In a salary cap draft, these groupings (tiers) are your friend. There will be players in each tier that fly under the radar and get drafted for less than their peers, usually for irrational reasons. Rather than split hairs over whether Chris Olave or DeVonta Smith is in for a better season, a flexible drafter can set out to target whichever one goes at a better price. By the end of the draft, you can have a roster that perfectly fits your desired construction with players that you got at a discount.

Striking at Value

This approach takes patience and planning, but the rewards are worthwhile. The four steps to landing consistent deals in your draft are:

1. Build your budget

Are you committed to spending $1 on your QB and TE so you can get Studs at RB and WR? Do you prefer a Zero-RB approach? Have you noticed pockets where your league historically overvalues or undervalues a position? Let your ideal roster preferences guide your draft choices. Give yourself a clear path by assigning a budgeted dollar value to each roster spot, knowing that you’ll need to be slightly flexible.

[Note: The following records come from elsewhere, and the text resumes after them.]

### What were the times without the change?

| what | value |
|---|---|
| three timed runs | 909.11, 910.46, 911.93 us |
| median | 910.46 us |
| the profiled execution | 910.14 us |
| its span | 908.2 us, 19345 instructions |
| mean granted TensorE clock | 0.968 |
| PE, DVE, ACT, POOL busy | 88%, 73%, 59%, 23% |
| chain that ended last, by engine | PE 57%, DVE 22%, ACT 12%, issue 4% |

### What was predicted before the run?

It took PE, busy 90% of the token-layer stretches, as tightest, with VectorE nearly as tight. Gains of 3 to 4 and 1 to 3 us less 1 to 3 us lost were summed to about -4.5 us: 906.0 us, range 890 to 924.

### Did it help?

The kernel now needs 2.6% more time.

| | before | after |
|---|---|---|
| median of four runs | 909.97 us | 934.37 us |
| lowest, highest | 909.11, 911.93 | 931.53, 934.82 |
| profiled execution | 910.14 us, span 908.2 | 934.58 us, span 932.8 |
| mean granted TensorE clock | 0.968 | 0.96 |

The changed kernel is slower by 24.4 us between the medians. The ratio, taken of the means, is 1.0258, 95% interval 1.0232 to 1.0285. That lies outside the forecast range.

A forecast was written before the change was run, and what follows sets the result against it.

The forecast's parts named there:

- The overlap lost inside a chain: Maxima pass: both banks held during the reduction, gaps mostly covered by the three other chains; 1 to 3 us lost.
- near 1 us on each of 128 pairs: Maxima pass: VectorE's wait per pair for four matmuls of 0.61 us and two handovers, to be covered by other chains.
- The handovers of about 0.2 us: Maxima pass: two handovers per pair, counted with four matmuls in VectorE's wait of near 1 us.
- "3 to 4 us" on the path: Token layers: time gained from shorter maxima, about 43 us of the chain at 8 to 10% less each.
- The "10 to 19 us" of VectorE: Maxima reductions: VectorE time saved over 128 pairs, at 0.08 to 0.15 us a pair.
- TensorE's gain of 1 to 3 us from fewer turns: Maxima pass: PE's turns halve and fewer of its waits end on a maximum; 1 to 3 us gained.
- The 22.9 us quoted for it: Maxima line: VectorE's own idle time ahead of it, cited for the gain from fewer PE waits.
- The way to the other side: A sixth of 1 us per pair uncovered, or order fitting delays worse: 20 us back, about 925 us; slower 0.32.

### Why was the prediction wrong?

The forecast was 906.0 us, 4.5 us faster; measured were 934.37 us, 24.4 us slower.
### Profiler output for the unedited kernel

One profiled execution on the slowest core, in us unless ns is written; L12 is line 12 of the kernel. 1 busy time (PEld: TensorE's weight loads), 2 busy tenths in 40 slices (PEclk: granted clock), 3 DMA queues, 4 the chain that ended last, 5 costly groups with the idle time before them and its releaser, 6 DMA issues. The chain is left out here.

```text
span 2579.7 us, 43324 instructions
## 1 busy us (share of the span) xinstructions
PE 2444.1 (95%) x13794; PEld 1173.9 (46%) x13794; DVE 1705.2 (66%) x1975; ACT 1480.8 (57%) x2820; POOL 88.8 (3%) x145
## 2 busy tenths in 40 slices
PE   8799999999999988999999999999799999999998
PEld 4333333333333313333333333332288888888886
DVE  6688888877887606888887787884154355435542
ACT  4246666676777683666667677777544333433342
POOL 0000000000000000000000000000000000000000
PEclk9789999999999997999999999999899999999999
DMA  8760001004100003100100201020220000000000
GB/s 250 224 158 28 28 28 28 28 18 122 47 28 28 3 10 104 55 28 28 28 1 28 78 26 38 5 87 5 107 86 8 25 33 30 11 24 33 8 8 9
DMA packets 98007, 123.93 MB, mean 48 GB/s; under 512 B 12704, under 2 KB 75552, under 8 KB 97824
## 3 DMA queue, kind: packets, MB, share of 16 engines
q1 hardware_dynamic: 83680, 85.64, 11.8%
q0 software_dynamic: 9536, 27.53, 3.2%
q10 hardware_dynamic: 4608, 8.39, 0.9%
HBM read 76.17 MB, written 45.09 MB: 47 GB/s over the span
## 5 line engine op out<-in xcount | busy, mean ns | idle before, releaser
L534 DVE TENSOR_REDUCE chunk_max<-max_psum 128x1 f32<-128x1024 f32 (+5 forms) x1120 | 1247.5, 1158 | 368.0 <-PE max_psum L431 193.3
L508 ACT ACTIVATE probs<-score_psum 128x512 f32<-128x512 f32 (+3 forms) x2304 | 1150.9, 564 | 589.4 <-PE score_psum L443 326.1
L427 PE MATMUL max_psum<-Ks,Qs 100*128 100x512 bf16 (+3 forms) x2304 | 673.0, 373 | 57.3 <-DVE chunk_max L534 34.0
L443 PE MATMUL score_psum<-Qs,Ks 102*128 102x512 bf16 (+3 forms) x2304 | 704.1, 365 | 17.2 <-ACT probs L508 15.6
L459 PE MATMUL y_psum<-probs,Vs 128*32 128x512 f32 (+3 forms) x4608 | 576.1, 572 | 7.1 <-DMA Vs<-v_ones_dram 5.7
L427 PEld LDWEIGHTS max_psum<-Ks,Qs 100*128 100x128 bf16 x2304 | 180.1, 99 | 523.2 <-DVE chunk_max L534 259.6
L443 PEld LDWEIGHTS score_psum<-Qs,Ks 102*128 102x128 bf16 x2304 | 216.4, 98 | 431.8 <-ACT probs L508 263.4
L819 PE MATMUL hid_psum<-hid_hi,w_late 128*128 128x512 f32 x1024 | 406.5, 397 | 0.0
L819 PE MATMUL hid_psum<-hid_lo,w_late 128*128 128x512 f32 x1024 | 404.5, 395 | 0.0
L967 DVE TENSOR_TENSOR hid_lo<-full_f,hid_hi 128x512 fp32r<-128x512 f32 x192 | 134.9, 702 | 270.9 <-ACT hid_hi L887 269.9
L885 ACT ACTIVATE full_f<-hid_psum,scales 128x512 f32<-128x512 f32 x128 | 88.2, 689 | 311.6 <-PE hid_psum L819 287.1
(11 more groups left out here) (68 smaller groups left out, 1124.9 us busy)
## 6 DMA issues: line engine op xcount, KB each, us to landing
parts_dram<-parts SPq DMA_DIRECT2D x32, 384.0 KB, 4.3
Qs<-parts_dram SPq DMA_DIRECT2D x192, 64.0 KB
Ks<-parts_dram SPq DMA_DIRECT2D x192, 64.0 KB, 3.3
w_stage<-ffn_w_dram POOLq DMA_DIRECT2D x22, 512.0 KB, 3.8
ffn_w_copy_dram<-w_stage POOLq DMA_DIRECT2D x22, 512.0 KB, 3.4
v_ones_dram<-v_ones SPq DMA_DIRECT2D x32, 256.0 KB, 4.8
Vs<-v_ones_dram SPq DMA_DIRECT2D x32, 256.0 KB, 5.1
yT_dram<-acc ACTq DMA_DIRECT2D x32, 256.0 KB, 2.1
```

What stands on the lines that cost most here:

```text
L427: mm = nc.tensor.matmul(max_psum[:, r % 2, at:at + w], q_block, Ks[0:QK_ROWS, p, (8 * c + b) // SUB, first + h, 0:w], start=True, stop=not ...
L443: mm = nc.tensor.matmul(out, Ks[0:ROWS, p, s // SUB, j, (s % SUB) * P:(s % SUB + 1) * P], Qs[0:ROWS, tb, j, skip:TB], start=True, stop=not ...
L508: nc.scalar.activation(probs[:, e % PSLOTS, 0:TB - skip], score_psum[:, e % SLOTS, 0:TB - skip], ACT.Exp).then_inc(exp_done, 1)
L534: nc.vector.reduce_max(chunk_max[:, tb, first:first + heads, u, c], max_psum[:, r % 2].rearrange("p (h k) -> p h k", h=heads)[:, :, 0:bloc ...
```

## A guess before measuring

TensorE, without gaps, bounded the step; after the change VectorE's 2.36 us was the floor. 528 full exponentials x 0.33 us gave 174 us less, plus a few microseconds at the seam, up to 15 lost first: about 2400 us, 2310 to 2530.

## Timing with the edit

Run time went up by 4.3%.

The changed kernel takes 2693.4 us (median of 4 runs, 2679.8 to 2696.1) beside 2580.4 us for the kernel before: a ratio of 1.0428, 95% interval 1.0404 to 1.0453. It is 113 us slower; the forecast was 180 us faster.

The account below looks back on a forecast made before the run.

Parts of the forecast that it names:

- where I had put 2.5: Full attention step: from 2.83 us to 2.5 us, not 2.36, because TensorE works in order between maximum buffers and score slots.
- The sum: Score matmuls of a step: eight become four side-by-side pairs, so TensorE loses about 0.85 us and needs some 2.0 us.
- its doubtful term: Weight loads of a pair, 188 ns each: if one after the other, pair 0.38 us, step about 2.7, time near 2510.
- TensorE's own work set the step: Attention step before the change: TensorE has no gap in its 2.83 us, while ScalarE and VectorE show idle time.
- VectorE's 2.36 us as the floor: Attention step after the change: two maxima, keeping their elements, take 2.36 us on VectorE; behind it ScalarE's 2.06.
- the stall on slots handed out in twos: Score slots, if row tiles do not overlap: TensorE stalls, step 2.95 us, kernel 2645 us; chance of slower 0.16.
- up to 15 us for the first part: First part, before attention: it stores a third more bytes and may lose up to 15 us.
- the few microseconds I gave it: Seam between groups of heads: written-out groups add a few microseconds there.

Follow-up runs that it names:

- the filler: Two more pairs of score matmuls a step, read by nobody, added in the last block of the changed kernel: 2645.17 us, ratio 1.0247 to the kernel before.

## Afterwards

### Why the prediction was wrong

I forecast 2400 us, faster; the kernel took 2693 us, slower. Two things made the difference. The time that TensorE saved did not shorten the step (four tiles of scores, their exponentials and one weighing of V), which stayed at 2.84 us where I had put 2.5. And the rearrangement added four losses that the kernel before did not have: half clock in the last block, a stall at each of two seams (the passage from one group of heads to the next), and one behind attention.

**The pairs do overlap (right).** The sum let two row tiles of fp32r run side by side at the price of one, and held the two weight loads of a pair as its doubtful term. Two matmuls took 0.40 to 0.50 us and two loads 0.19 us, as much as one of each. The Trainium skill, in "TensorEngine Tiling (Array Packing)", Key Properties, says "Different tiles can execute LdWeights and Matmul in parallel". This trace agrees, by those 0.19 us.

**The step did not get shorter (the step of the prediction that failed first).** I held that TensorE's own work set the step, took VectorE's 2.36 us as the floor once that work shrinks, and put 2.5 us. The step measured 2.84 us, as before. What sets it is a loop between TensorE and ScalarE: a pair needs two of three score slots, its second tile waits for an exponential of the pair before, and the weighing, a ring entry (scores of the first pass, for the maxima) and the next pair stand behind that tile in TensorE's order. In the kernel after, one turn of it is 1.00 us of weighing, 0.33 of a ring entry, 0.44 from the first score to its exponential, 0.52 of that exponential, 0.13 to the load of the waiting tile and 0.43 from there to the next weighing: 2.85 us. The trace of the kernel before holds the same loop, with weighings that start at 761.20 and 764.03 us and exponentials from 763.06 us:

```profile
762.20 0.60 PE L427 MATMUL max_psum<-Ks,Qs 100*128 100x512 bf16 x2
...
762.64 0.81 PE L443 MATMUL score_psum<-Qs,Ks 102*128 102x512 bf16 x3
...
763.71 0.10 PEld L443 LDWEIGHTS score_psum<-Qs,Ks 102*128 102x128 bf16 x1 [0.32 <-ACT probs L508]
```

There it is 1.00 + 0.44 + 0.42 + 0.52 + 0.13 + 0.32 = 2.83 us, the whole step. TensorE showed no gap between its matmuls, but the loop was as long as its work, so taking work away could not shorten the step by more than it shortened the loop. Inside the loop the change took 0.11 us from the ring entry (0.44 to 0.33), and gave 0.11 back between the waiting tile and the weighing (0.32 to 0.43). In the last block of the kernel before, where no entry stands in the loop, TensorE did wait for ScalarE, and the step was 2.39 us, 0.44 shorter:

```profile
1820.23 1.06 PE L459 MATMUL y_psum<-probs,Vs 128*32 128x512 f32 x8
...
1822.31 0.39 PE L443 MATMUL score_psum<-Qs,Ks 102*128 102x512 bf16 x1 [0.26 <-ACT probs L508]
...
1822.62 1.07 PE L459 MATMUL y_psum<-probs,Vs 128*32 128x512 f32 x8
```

2. Understand player values

Our 4for4 Auction Cheat Sheets will help you get to know how much each player can be expected to be drafted for. BeerSheets is another popular resource that tailors to your league settings. Everybody has their favorite rankings to feel confident about player value going into the draft, the key is to have an idea of what price any given player should be going for.

3. Tier your draft board

Do you have a clear preference between Justin Herbert and Trevor Lawrence, or are you comfortable taking whoever is cheaper? Where do you think talent drops off at the wide receiver position? Understanding the cutoff points lets you group the players you want to highlight and grab whichever one presents a discount. Some rankings will provide these tiers for your reference, but it’s also valuable to make your own decisions here.

4. Draft flexibly

You should enter the draft well-researched and confident, but that doesn’t make the draft easy. When you take this approach every player nominated can end up on your team, as long as they’re going for the right price. Use your budget as a guide, but don’t be afraid to adjust accordingly as the draft goes on, let your values help you determine if people are spending too much or too little, and use your tiers to target the players going for less than their peers.

Bottom Line

  • The fantasy community is pretty good at broad rankings, but not great at predicting which of two similarly ranked players will have the stronger season.
  • Looking at players through positional tiers rather than individual rankings can be much more effective in roster building and planning for salary cap drafts.
  • If you remain agile and strike at players being drafted cheaper than their ADP peers, you can dominate your draft and enter the season with a roster of valuable but discounted assets.